I'm not proud of how I behaved on the evening of April 6 when, upon entering my bathroom, I saw a bottle of St Ives Apricot Scrub sitting beside the sink. The housemate responsible was easy to identify.
"Are you the one using that St Ives scrub?"
"Yeah. Am I about to discover it's killing the turtles?"
I couldn't answer his question – although the microbead ban means your skincare routine is less likely to be murdering marine life – but I could bring him up to speed with what has been many years of dermatological drama surrounding the popular supermarket exfoliating scrub and whether its walnut shell granules are too harsh for your skin.
The Atlantic article, How St Ives’s Apricot Scrub Plays on People’s Shame, was promptly linked, and the recently-dismissed lawsuit summarised as a verbal case note. I may have used the phrase "shit-covered sandpaper".
But, it turns out I should perhaps have not been so … abrasive. Because, last week, Kylie Jenner announced a walnut scrub was part of her new Kylie Skin range. Although the online outrage was swift, it is a reminder there is still demand for the much criticised skincare product in the year 2019.
Kylie Jenner has become the youngest self-made billionaire ever with her cosmetics and, now, skincare range.Credit:AP
Although St Ives had been known for its apricot scrub since the late 1980s, it was the advent of online beauty forums in the early 2000s which allowed for critcism of the product to spread. As documented in a 2016 article published by Racked, the scrub was frequently criticised on forums and blogs for being way too rough, with dermatologists weighing in for articles warning against use.

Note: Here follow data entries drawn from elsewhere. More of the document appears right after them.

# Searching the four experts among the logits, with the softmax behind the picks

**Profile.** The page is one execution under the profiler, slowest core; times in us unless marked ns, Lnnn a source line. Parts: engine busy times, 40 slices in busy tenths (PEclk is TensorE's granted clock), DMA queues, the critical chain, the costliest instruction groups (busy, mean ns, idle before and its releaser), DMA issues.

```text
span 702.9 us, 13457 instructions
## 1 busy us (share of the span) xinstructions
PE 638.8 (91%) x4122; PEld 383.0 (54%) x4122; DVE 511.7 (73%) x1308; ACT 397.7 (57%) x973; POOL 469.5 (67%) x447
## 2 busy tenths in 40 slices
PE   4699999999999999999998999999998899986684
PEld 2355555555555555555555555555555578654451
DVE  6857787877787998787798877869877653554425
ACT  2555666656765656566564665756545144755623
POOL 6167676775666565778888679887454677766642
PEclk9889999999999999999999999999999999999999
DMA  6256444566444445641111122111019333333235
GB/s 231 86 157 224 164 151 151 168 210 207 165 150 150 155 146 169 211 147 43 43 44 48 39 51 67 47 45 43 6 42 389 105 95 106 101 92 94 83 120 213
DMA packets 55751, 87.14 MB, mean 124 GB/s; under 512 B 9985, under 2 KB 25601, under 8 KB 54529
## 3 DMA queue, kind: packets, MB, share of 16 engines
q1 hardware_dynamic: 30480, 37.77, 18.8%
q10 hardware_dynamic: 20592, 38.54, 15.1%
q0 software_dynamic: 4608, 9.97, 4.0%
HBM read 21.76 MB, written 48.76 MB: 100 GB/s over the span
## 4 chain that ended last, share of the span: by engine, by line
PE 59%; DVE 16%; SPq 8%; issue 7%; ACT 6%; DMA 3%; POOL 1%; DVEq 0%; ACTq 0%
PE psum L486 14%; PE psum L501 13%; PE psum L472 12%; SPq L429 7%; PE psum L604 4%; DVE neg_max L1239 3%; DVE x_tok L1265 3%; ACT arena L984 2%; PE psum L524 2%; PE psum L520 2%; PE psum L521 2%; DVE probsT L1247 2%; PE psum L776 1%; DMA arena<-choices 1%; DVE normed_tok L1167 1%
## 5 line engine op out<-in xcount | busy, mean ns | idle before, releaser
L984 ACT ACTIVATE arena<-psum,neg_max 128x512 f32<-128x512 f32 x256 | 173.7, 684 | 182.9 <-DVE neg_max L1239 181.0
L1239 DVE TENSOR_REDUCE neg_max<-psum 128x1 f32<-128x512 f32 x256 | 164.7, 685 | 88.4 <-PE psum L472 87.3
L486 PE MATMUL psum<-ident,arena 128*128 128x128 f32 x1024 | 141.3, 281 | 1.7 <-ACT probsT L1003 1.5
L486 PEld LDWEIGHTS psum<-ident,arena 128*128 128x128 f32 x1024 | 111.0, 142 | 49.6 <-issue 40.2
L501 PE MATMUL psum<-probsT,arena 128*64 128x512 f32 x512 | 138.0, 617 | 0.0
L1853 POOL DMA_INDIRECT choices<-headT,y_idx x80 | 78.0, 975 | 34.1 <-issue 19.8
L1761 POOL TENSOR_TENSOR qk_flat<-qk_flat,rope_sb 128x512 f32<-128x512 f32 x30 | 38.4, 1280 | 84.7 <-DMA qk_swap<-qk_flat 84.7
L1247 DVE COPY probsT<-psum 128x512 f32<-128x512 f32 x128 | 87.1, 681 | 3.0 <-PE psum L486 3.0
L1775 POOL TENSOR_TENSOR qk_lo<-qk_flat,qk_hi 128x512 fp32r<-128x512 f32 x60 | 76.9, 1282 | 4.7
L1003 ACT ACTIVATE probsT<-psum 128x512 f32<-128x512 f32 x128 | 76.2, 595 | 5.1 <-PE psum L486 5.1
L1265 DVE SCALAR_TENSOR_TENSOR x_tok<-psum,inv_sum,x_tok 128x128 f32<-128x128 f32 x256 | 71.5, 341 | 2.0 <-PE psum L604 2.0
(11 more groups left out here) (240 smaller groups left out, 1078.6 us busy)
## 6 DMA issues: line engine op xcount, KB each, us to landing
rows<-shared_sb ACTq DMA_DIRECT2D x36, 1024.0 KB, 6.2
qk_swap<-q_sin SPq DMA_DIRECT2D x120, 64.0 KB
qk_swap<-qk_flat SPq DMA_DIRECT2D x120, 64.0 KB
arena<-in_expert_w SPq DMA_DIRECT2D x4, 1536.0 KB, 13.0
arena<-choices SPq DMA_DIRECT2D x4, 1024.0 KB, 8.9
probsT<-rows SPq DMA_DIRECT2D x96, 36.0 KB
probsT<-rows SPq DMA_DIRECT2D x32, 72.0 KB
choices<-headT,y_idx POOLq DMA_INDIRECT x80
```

In 2016, two women brought a lawsuit against St Ives' parent company, Unilever, in the US District Court claiming the walnut shell powder used in the product was so abrasive it could cause micro-tears in the skin, and that Unilever's marketing of the scrub as "dermatologist tested" implied dermatologists recommended it, a position they could not find evidence of.

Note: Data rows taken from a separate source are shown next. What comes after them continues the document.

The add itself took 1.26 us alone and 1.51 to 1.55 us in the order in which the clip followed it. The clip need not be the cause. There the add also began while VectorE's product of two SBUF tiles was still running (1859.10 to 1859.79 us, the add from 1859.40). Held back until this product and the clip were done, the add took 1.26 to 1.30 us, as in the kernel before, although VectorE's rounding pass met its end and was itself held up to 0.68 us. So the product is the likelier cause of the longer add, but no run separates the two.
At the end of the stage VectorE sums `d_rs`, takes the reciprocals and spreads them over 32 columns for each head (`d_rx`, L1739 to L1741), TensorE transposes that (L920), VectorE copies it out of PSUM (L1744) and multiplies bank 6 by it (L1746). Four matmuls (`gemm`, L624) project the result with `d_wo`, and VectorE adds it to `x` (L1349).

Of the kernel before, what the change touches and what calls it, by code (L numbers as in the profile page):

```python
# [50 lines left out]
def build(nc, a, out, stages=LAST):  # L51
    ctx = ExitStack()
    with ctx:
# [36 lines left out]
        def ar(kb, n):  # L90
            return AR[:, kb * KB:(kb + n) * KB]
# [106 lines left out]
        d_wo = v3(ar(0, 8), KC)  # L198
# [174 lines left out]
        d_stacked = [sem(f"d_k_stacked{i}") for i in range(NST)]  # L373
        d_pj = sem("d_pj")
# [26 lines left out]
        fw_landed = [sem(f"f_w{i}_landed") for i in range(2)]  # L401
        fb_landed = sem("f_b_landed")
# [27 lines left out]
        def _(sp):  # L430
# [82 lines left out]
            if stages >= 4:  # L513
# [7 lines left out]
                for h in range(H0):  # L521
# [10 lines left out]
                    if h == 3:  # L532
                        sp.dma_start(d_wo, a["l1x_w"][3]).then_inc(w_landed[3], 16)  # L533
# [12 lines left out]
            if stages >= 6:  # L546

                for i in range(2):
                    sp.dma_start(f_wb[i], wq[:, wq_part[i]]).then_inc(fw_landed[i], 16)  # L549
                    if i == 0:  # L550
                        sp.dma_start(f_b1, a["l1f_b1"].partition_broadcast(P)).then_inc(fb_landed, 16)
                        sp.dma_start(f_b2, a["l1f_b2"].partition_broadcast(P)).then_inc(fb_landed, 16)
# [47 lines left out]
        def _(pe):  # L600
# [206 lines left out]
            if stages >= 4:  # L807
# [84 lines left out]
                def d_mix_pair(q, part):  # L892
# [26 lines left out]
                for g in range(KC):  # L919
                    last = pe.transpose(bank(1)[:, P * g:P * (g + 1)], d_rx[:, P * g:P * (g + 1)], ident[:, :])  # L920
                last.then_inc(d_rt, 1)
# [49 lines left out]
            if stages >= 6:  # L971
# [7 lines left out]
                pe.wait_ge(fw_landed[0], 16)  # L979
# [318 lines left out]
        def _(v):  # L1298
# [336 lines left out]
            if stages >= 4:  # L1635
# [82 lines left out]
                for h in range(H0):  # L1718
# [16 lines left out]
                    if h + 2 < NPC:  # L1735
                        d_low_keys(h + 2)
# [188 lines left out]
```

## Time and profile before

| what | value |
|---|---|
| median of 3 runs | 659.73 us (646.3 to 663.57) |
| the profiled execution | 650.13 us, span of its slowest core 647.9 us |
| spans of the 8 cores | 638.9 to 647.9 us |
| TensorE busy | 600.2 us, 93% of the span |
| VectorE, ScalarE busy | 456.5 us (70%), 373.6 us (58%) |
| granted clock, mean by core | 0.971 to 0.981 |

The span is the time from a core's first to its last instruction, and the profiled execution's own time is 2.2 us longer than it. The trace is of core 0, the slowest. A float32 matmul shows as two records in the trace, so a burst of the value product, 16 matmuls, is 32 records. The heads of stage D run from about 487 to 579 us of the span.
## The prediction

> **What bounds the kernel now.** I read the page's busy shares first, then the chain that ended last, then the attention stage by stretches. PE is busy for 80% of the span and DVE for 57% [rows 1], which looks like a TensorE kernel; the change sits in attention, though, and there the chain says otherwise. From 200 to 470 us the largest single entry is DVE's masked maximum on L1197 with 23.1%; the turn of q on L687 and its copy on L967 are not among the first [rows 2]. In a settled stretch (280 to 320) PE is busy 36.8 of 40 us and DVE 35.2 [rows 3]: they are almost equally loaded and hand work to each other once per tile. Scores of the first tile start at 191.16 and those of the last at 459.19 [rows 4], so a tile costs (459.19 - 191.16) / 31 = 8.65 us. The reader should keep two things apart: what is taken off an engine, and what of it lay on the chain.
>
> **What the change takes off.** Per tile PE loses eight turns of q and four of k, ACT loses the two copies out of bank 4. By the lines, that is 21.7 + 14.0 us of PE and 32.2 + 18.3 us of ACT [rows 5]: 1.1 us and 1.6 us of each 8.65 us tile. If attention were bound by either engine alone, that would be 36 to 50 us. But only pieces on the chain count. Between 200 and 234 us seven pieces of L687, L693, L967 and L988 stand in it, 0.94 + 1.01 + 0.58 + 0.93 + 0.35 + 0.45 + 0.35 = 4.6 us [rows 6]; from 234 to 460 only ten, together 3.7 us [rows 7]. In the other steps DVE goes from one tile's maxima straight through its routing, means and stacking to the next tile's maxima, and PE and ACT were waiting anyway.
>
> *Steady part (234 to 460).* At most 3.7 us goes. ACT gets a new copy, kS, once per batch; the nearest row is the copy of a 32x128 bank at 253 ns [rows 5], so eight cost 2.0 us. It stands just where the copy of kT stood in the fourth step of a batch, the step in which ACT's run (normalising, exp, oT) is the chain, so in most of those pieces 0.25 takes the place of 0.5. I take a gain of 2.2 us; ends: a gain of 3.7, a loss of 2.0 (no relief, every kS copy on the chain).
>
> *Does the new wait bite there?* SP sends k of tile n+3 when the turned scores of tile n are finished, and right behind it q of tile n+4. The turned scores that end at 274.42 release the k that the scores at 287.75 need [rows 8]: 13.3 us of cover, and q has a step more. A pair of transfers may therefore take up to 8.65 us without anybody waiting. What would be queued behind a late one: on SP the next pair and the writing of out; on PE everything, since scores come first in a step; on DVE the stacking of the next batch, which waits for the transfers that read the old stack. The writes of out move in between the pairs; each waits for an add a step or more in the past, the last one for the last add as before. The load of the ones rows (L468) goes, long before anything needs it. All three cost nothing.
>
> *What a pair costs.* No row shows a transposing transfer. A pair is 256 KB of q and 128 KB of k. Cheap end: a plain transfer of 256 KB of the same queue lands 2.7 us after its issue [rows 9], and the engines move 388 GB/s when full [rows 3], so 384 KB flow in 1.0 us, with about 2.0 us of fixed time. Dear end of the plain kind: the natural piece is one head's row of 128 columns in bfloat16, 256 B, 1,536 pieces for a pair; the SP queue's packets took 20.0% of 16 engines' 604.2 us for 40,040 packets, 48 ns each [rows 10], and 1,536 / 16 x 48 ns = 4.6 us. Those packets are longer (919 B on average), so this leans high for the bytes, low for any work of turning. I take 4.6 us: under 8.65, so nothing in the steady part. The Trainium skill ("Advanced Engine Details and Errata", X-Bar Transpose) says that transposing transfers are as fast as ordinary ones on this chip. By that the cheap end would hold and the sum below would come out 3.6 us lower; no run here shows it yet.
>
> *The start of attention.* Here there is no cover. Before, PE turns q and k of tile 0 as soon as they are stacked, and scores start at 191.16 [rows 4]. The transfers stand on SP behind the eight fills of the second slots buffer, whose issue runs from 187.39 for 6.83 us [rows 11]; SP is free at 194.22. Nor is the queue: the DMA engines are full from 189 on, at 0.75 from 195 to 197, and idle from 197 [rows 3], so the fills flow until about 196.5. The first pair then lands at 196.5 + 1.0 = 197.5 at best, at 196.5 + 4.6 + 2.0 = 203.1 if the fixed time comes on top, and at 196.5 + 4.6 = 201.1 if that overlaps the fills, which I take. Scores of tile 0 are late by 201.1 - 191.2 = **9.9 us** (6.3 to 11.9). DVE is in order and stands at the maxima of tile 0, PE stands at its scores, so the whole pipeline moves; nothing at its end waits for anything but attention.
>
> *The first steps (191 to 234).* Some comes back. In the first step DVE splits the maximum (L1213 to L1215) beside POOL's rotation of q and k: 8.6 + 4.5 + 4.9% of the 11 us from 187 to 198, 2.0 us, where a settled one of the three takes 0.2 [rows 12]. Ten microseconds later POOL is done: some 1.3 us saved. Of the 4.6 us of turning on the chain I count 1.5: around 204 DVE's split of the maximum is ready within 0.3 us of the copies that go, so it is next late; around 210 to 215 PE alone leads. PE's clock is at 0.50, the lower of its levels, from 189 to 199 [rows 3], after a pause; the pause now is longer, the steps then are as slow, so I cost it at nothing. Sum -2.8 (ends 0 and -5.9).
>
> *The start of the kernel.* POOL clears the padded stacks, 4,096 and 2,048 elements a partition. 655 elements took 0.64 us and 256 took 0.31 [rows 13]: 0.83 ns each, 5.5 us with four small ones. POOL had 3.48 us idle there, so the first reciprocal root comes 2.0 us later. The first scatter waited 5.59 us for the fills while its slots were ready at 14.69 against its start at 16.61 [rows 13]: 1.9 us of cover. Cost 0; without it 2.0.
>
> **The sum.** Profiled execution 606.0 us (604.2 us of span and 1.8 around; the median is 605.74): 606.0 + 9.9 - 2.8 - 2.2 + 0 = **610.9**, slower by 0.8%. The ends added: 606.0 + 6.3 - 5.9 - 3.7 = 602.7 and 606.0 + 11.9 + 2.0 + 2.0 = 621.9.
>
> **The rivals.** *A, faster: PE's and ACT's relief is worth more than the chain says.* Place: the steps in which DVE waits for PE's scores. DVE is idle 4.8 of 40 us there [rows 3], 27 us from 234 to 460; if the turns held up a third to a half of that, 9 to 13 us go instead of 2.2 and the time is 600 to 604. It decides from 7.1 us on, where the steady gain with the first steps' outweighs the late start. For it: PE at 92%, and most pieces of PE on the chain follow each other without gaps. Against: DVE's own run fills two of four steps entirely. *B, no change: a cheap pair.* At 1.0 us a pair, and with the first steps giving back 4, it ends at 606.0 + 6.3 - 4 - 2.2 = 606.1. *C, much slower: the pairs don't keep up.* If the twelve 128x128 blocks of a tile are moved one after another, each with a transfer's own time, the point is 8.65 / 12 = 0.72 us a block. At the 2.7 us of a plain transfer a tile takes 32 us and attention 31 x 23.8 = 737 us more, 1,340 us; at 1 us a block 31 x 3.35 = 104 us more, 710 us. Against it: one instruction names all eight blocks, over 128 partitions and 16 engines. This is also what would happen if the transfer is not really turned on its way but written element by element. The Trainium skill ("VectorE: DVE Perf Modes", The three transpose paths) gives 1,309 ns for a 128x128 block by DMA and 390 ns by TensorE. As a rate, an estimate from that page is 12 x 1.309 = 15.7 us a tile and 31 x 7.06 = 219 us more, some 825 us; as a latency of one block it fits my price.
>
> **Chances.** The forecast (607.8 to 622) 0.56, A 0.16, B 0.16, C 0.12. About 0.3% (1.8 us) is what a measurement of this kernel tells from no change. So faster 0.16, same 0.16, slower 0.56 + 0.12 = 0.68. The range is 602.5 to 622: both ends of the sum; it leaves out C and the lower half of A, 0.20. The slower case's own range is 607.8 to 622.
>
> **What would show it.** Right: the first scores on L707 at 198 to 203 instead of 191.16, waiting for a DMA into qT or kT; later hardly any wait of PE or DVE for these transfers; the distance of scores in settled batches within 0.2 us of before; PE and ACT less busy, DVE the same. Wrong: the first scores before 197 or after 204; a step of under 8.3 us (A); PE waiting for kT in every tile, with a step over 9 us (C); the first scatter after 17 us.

The lawsuit was dismissed late last year, with the judge saying there was no proof the scrub was a safety hazard or defective. They also ruled it was not misleading for St Ives to say their scrub was "dermatologist tested", as this did not necessarily mean "dermatologist approved".
A dermatologist's perspective
Dr Deshan Sebaratnam, consultant dermatologist and senior conjoint lecturer at the University of New South Wales, is pretty chill about the whole walnut shell thing.
"Walnut shell powder could be a little too abrasive if used with too much gusto," he says. "I think it is unlikely to cause any serious problem though."
Dr Sebaratnam says "common sense should prevail" when deciding whether to use a scrub which appears to be irritating your skin, although he isn't the biggest fan of exfoliating full stop.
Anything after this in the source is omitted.